You heard me. And this isn’t about whether you should be putting money in a Roth IRA or a Traditional IRA first. It is simply that those contributing directly into a Roth IRA are being stupid.
The reason I say this is because contributing to a Roth IRA are missing out on a great benefit that the IRS has allowed a few years ago. Starting in the 2010 tax year, the IRS allowed all taxpayers, regardless of income, to convert traditional IRAs to Roth IRAs. Besides being a benefit to those that wanted to invest via a Roth IRA but were above the income limits, this also lets everyone else convert traditional IRAs to Roth IRAs, whether the contributions to the traditional IRAs are deductible or non-deductible. So what you ask? That just makes me go through two steps to get what I could have gotten in one. Thanks random italicized type, I was getting to that.
The benefit you get from converting a traditional IRA to a Roth IRA, is that it also allows you to recharacterize that conversion should you want to do so. And what is recharacterization? That means that you can essentially undo the conversion from the traditional IRA into the Roth IRA, going back and recharacterizing the IRA back into a traditional IRA. The reason that you would want to do this is perhaps your Roth IRA decreased in value after the conversion. Now you could just sit on those losses and complain about it, but I’d rather not pay taxes on money that I don’t have any more. This is one of those things that really is a free lunch given the circumstances.
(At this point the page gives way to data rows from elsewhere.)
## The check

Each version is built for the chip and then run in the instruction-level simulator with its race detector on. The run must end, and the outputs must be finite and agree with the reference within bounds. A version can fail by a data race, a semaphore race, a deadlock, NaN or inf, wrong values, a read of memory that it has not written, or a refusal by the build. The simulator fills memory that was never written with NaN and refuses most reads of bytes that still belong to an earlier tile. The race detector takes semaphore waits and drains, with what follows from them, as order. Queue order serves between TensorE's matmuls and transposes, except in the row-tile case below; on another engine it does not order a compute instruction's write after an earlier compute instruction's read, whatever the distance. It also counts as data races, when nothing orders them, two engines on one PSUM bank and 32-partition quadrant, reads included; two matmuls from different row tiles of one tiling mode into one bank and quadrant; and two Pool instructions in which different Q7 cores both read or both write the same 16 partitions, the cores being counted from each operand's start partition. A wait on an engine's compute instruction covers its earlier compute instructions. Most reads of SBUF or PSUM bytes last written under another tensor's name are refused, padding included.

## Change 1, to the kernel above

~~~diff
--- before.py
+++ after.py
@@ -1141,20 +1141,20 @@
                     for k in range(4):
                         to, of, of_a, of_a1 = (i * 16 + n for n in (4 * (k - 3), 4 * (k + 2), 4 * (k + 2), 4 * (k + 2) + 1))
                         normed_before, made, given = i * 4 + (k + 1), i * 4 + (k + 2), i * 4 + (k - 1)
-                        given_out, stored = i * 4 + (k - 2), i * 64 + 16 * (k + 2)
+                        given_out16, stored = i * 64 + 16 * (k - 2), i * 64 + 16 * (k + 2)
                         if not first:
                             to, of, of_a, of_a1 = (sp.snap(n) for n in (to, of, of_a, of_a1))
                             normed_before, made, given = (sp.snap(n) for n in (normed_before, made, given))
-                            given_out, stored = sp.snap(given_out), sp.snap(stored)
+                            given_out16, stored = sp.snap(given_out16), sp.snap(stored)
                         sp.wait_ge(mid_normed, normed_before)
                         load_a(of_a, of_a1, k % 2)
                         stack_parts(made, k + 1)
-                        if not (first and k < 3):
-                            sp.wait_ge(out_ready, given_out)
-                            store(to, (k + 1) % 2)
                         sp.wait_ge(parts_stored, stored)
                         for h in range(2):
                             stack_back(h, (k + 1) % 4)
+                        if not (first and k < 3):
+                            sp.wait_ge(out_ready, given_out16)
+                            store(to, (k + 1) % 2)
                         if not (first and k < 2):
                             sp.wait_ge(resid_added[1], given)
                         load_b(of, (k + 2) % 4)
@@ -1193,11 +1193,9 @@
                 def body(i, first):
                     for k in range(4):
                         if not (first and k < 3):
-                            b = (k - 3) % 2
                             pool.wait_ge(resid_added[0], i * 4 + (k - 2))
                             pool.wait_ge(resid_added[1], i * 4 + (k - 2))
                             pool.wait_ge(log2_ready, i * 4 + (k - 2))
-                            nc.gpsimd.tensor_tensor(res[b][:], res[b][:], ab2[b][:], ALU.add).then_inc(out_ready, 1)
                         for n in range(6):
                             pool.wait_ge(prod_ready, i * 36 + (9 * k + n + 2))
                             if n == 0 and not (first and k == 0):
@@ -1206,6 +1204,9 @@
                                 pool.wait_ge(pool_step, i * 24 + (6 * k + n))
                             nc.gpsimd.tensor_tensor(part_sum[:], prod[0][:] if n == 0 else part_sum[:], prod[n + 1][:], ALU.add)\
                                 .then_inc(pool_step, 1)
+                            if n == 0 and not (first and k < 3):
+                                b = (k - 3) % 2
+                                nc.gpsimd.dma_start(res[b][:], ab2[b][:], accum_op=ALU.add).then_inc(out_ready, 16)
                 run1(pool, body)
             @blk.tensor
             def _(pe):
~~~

How about an example? Traditional IRA to a Roth IRA and re-characterized back:
Let’s say you’re in the 25% tax bracket (each marginal dollar of income at this point you would have to pay 25% tax on). If you had put $5,000 that you’ve already saved into a deductible traditional IRA, you would have saved $1,250 in taxes (you income is $5,000 less x 25% tax rate = savings). You immediately convert that traditional IRA into a Roth IRA. Since it was deductible, the conversion to Roth makes you pay taxes on the converted amount, so we’re back to where you started if you had contributed directly to the Roth (which, would have been stupid). The reason is, let’s say your Roth decreased in value because of a downturn in the market. You Roth is down 50% to $2,500 in value. Before the deadline of October 15 of the tax year due (2011 taxes are due April 17, 2012, re-characterizations must be requested by October 15, 2012) you could re-characterize that back into a traditional IRA.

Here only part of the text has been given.